In 2005 Nike launched an ad campaign that was intended to be body positive and pro-running (well duh- it’s Nike!) One of their posters showed a nice, healthy pair of thighs and declared in large print – I Have Thunder Thighs and in smaller print “And that’s a compliment because they are strong and toned and muscular. And though they are unwelcome in the petite section they are cheered on in marathons.”
I thought it was a great campaign and applauded their efforts all the while having to ignore 99.9% of the skinny models in their other ads.
Today I declare myself to have thunder thighs for my own reason. Reasons having to do with my bike.
When I first started riding with TGD (the good doctor) last May he could always kick my ass – always. At first I could keep up with him pretty well but as the months went by he got stronger and I really didn’t and so keeping up with him became a struggle. When we climbed Mt. Diablo he would get way ahead of me and, like everyone else, have to wait until I caught up.
Today we rode our bike to the junction on Mt. Diablo which involves about a 2,000 foot climb. It isn’t super hard but you do have to work to make it up the hill. TGD was on-call and had to stop to answer the phone repeatedly but I wouldn’t know he had stopped until I looked back and down the hill (it goes switch back) and not see him. I would stop and wait and then, when he didn’t show up for a while I would go back DOWN the mountain to fetch him and then go back up again. Last year this would have been flat out unthinkable. No way would I have headed down for fear of never making it back up to where I was. Every inch of climb was an air robbing, gasp laden struggle.
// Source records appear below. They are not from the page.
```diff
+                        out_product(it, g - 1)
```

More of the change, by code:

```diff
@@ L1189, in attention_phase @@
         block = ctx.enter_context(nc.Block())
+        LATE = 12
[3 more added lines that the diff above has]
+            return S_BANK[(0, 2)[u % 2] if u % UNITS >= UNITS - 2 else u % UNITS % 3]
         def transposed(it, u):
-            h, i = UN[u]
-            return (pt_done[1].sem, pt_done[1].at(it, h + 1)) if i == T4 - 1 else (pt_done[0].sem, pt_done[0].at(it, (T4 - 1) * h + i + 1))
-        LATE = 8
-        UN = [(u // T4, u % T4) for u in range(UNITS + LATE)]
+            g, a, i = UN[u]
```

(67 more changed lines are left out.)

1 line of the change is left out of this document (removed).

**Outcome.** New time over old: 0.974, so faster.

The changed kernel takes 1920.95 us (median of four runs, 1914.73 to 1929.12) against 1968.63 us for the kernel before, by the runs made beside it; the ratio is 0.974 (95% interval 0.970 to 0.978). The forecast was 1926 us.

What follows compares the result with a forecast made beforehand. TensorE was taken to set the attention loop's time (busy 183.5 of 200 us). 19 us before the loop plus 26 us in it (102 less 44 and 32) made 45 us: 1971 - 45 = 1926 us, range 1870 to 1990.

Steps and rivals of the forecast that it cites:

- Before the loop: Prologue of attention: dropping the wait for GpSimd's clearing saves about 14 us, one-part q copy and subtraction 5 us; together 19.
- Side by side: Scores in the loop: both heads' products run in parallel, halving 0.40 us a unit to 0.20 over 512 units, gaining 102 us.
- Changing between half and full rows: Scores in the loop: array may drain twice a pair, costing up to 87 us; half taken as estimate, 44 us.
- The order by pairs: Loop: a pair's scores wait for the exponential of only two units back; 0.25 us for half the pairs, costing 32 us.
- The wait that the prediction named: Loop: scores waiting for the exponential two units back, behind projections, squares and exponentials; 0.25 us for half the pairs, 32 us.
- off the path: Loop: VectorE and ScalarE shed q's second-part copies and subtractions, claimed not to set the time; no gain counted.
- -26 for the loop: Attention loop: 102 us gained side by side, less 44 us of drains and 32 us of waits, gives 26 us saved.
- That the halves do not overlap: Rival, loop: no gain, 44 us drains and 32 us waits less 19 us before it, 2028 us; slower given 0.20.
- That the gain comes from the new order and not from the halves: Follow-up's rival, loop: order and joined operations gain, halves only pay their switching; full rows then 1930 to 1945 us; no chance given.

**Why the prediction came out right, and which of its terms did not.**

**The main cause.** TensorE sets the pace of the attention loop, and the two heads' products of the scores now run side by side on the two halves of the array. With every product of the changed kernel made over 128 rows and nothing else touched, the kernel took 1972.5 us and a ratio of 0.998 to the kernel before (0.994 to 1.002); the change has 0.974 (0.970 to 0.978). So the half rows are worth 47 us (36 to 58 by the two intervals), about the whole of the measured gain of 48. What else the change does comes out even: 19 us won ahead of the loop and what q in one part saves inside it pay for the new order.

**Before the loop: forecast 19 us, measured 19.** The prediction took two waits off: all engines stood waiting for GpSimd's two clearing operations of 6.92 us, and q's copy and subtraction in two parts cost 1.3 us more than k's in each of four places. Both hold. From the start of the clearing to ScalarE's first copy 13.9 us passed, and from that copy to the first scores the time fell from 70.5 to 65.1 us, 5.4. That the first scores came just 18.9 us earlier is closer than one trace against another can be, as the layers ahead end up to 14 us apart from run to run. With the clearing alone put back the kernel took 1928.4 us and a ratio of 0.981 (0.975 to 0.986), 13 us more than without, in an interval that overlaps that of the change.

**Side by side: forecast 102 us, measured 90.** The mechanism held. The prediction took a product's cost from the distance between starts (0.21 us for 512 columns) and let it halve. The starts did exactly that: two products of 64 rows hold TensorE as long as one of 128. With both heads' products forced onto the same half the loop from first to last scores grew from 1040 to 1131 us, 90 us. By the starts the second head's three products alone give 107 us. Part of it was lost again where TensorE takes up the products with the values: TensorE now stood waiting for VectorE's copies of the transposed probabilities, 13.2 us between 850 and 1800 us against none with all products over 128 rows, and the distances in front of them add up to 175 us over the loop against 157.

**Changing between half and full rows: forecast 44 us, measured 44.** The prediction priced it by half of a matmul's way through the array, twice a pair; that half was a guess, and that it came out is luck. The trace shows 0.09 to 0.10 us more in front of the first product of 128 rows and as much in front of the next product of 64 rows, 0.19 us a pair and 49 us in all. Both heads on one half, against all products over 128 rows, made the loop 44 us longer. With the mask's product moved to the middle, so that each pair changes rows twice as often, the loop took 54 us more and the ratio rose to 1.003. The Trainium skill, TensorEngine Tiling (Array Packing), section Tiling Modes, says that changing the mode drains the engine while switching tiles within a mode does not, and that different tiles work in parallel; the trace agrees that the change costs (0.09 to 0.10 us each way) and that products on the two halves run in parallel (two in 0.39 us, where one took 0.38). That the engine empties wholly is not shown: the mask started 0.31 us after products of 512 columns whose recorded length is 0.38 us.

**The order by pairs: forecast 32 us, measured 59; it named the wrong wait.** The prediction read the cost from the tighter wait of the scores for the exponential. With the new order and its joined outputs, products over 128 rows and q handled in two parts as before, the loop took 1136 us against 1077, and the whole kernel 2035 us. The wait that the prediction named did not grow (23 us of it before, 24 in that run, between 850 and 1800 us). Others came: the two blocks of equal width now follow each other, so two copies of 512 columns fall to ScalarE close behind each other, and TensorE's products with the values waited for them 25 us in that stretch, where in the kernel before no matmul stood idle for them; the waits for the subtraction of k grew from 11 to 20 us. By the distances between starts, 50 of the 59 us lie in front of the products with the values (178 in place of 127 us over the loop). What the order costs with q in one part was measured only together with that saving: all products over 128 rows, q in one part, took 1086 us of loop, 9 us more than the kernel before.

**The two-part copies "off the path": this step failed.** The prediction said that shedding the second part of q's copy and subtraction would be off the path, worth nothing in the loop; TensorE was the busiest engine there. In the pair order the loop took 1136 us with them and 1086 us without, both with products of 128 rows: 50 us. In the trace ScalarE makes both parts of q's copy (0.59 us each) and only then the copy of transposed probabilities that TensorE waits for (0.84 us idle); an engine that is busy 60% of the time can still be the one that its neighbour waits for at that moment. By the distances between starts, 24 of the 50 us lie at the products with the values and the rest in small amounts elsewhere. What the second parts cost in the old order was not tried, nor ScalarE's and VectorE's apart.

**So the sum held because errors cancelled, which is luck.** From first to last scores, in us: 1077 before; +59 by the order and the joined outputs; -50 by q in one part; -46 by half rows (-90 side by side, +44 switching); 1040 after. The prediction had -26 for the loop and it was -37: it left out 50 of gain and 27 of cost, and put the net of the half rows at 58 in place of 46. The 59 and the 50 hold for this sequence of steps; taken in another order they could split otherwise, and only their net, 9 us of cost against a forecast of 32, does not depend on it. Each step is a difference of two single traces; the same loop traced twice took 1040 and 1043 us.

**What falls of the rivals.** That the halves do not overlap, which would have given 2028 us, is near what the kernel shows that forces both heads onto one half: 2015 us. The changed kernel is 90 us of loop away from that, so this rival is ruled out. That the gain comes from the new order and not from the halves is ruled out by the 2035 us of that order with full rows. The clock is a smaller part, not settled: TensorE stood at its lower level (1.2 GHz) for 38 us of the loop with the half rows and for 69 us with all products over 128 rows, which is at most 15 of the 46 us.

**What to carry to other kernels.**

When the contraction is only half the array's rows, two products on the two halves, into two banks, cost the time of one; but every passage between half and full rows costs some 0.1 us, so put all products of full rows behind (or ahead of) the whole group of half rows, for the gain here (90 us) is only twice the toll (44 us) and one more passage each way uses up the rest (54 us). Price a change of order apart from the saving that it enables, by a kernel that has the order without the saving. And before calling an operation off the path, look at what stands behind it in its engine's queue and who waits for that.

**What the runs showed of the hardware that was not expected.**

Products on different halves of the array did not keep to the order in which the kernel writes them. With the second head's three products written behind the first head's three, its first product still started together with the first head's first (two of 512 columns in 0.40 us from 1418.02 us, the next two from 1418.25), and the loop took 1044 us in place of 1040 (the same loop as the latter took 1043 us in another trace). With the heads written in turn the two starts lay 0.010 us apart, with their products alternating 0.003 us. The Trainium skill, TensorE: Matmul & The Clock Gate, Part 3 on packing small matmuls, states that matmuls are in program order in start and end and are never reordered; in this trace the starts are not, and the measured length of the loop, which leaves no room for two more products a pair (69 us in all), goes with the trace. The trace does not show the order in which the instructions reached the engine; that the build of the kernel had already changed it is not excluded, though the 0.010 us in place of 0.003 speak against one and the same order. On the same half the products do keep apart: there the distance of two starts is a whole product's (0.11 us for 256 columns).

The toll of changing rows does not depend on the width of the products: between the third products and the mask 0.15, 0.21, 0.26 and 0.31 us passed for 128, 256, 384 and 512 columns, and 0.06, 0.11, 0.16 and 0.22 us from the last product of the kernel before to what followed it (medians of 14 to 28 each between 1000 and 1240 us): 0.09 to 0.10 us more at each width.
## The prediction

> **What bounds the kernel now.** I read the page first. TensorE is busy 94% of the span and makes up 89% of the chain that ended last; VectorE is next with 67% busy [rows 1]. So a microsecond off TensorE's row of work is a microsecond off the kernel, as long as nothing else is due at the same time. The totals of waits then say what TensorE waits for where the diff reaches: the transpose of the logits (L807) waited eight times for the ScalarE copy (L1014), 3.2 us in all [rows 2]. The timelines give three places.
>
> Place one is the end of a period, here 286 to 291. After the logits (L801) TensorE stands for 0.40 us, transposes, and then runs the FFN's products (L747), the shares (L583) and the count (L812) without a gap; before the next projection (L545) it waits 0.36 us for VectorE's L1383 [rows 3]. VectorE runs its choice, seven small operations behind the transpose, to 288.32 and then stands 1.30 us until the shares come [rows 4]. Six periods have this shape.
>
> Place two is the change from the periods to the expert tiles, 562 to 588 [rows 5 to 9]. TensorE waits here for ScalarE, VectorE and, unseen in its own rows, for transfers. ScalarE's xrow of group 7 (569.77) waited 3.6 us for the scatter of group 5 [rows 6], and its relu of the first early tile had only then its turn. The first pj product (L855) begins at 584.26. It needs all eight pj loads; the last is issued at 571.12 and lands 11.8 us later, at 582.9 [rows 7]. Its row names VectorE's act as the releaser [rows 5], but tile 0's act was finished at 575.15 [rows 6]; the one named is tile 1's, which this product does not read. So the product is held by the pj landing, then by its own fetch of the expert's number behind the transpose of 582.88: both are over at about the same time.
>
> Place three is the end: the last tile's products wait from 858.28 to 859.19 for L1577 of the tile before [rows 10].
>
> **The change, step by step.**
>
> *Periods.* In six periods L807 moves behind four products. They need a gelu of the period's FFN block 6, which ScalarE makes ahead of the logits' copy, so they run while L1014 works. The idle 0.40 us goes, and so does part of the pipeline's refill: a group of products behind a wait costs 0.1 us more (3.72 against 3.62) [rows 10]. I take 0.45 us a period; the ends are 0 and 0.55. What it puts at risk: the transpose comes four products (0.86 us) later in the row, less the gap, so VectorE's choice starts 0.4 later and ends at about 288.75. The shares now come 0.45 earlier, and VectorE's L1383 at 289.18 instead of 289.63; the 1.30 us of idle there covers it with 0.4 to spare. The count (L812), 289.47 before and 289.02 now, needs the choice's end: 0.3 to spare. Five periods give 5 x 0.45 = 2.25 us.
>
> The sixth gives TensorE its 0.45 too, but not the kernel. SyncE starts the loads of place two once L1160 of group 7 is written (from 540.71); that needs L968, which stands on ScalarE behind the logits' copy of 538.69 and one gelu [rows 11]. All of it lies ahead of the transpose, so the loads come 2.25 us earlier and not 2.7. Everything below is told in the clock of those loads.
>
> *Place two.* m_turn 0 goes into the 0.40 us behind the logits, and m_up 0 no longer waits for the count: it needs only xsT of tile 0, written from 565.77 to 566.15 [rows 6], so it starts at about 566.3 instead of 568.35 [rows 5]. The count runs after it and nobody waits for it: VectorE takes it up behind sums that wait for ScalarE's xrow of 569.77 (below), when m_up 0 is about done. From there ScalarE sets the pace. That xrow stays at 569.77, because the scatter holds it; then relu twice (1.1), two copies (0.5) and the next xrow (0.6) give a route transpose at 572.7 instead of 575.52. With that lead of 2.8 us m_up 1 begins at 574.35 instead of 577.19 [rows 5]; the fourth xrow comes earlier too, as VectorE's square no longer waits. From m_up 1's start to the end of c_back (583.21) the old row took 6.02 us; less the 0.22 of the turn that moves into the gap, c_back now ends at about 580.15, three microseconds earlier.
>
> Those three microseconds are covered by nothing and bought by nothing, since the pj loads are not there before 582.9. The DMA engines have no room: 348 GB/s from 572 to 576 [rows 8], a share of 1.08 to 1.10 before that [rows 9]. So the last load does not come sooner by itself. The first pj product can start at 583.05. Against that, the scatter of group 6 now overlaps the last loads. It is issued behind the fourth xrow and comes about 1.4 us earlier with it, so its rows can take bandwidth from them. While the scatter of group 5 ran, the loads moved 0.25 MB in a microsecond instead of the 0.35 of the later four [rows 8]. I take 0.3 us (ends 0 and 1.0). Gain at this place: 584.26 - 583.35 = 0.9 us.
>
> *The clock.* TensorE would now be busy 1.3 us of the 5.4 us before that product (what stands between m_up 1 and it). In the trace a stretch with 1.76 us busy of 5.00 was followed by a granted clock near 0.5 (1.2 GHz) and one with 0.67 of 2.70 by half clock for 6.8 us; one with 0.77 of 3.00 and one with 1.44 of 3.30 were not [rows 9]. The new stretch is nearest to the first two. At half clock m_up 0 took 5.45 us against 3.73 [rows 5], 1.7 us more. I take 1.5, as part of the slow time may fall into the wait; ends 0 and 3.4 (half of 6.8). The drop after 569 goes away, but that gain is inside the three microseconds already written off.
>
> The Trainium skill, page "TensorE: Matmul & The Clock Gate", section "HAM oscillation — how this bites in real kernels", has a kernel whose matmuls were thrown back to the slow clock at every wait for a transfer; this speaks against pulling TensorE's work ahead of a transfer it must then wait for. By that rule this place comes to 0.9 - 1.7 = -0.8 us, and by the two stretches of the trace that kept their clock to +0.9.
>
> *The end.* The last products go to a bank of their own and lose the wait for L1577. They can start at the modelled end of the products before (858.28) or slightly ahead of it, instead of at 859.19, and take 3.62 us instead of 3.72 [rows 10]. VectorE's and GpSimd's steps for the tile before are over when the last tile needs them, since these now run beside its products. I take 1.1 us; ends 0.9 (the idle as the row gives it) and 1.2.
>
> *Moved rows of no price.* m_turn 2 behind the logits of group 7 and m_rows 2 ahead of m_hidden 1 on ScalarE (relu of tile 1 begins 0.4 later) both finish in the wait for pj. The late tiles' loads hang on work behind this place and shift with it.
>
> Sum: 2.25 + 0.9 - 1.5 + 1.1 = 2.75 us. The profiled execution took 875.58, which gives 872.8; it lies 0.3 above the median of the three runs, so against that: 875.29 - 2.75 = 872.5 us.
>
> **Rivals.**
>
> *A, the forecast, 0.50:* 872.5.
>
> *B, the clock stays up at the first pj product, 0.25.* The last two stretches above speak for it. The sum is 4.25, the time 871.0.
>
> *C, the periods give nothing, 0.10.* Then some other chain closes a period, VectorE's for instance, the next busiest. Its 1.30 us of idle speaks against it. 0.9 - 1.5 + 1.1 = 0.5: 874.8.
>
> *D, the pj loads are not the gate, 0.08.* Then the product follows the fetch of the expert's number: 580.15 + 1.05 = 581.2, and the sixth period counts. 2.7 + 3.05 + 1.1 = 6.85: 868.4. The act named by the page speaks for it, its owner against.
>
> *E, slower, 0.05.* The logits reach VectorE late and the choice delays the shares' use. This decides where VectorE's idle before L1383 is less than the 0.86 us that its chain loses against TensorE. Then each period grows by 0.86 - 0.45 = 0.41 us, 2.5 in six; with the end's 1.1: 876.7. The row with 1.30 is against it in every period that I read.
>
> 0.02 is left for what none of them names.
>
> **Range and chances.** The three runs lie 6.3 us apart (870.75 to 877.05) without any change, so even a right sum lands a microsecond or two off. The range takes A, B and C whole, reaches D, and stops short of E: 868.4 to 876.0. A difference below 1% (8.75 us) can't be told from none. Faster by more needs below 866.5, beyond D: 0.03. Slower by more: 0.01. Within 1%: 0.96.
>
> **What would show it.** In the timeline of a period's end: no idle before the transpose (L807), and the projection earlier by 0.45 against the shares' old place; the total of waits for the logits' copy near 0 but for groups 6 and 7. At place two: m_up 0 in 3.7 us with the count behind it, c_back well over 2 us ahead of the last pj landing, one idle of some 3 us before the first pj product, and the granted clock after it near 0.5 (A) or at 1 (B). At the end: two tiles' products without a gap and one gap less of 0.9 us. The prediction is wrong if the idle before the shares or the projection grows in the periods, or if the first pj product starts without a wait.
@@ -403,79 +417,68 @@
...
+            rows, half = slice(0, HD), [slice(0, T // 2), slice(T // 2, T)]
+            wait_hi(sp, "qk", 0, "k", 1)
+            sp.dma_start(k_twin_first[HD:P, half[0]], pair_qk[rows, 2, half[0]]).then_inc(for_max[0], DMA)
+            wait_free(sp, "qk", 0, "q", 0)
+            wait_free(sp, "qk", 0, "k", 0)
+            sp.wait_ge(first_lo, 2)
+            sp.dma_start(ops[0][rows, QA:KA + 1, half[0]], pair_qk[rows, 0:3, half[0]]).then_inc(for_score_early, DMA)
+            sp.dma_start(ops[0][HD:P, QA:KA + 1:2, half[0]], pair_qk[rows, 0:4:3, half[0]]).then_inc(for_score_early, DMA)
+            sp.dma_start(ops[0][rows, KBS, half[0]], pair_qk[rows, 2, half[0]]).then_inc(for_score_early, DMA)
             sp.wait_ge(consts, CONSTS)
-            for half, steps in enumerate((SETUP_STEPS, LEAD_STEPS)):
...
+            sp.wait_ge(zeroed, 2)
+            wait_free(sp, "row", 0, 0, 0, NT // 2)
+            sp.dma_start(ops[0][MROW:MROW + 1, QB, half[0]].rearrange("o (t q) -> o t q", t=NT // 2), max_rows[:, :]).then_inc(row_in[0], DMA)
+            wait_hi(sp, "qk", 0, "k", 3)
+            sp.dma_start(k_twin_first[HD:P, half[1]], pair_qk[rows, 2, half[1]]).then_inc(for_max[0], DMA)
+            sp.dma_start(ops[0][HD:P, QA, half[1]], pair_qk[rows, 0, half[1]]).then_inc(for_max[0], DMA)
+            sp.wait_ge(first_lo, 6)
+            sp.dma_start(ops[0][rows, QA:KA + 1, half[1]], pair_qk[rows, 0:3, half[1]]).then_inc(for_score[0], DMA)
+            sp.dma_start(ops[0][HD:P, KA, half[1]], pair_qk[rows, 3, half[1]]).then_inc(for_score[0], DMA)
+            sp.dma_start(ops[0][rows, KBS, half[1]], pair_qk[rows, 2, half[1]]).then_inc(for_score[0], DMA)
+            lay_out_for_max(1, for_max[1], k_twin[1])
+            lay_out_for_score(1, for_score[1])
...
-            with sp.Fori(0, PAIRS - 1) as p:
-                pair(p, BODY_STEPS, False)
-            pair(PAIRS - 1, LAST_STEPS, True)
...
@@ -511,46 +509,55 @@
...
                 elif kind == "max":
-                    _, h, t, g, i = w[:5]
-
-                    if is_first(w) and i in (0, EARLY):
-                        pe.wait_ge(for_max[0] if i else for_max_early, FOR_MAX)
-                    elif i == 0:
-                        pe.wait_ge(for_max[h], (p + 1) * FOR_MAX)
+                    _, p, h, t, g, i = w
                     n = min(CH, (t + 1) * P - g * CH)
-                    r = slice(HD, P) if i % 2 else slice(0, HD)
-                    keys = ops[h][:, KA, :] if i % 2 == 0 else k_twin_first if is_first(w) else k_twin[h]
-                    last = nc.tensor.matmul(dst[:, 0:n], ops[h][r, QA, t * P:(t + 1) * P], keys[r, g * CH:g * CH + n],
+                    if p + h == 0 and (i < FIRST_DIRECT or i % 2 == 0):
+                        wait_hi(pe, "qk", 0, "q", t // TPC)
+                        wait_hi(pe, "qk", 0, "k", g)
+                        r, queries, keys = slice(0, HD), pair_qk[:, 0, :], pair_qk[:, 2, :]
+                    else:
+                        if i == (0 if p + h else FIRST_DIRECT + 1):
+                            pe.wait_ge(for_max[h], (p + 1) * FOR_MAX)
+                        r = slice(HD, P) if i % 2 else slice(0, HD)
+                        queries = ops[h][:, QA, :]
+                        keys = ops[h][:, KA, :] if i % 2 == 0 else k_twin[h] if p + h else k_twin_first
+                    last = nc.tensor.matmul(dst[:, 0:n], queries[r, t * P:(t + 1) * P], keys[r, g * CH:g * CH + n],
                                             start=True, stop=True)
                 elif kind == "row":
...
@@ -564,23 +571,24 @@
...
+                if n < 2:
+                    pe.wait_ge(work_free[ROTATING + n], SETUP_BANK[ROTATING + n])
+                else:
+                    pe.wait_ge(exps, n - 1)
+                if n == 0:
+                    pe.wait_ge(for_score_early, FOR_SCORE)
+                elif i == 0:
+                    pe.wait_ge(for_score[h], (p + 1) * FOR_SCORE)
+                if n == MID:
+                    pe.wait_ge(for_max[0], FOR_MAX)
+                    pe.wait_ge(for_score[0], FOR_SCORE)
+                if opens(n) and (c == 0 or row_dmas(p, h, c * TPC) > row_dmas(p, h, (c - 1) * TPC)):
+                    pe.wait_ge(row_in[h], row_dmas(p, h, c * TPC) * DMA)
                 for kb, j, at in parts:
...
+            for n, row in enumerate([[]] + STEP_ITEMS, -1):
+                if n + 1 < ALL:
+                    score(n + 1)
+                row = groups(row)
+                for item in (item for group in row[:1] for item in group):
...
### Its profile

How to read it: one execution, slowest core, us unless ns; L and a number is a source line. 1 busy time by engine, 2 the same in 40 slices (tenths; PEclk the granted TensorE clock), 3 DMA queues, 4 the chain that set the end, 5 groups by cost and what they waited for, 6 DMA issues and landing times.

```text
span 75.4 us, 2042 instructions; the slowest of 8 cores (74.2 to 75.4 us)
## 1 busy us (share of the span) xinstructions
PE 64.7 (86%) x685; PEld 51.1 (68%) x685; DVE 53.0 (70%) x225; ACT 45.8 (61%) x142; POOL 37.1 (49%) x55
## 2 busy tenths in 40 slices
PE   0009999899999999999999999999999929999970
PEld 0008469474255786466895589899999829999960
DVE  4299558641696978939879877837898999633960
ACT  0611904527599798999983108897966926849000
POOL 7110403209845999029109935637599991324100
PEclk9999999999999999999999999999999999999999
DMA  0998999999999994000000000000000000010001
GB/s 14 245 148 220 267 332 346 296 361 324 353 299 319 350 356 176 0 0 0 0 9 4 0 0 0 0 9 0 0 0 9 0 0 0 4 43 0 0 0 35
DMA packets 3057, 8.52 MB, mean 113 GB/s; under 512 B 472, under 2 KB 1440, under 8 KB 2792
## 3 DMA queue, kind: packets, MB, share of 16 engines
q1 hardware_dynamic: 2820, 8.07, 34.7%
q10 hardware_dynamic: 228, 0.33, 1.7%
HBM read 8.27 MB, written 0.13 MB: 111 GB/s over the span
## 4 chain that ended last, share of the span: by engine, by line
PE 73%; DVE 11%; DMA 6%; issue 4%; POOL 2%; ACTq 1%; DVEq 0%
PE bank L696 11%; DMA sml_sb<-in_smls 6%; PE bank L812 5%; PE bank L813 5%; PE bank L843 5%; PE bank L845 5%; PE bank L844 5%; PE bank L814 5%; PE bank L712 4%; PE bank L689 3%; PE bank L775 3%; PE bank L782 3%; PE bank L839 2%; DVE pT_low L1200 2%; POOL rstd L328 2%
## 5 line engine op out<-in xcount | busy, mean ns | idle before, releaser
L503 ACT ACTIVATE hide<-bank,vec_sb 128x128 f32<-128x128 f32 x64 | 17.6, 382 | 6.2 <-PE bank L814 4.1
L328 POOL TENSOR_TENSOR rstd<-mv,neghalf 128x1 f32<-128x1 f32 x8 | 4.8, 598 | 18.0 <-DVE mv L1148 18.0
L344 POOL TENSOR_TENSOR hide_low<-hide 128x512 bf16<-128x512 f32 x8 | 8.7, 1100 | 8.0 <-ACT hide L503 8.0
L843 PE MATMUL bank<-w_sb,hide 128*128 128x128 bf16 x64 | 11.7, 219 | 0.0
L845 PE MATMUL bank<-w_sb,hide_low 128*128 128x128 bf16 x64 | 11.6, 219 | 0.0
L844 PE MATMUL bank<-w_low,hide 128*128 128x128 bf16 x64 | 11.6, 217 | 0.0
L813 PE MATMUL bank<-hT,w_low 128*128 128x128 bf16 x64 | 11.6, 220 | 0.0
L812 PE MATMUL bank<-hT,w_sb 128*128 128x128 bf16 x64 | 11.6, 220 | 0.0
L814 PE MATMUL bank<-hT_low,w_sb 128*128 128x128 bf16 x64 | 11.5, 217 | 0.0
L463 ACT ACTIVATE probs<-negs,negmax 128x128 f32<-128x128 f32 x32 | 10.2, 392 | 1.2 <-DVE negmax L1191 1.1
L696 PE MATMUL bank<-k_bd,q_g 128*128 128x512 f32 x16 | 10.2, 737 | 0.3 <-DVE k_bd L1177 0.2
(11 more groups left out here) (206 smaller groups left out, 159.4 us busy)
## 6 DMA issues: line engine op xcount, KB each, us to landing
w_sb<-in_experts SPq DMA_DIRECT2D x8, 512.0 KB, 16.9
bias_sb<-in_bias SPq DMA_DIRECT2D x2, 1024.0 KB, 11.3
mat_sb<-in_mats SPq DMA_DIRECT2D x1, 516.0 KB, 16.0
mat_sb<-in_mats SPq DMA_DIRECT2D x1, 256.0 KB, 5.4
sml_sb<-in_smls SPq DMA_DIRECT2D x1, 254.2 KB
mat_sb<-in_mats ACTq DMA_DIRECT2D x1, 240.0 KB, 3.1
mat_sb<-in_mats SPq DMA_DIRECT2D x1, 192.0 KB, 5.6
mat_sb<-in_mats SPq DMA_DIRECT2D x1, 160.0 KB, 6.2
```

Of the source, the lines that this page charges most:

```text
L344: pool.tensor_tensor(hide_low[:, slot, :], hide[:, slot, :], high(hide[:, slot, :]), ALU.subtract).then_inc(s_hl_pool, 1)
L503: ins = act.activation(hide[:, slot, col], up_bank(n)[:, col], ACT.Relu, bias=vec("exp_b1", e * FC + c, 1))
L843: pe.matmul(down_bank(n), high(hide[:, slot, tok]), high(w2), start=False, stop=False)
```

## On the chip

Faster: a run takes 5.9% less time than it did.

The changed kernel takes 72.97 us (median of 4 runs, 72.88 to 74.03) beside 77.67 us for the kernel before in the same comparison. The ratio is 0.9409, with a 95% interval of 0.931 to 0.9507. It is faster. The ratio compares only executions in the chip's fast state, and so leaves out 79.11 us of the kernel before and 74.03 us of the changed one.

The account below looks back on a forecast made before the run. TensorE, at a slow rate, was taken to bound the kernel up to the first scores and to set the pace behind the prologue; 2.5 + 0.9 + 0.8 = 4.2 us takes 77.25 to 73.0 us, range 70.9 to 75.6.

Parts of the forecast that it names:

But wait! There’s more! My bike has a triple on it and I generally have to resort to the small chain ring by the time I’ve climbed about 800 – 900feet. Not today. Today I made it up to the junction in the middle chain ring – and it wasn’t even that hard.
WINNER!
So today I declare myself to be a woman with Thunder Thighs. Nice, thunderously strong, thighs – and for probably the first time in my entire life I appreciate them.
Rock on 21CM. You kicked TGD’s butt.
Like you, I am getting used to having the big quads. Too bad mine came with 50 year old man but though.
i emailed you this morning. tell me if you got it. i worked on your template all weekend and emailed you things. over and over.
check your spam for me. see if i went there. my email is disappearing to people.
i forgot to log out for a while so i looks like you commented on your own blog.
rock on! that’s fantastic!
you know what else is fantastic? we’re getting a new president today and I’m gonna be there! 🙂
check you out!! that’s awesome! I remember that ad too – I thought it was great.
woot! good for you, p! mine may not fit in jeans, but they look good in bike shorts and dang, i live in arizona, so who needs jeans anyway??? 😉
Great post. Hollywood would have you believe that rail thin, untoned legs are the rage. Not so. A healthy, muscular leg will also turn the most heads.
Great art work on that poster.
I have thunder thighs too. Always have, and I a proud of it.
All the way up Diablo in the middle chain ring?! That’s awesome. Way to go.
It’s good to hear people be proud to have thunder thighs. It’s always better to poke fun of yourself rather then dwell about it.
Who said anything about poking fun? I’m celebrating. I have strong legs and I like it.
Thanks for stopping by to show your skinny bias!
I love that ad campaign! And yay for your strong thunder thighs that take you up mountains. That is fantastic!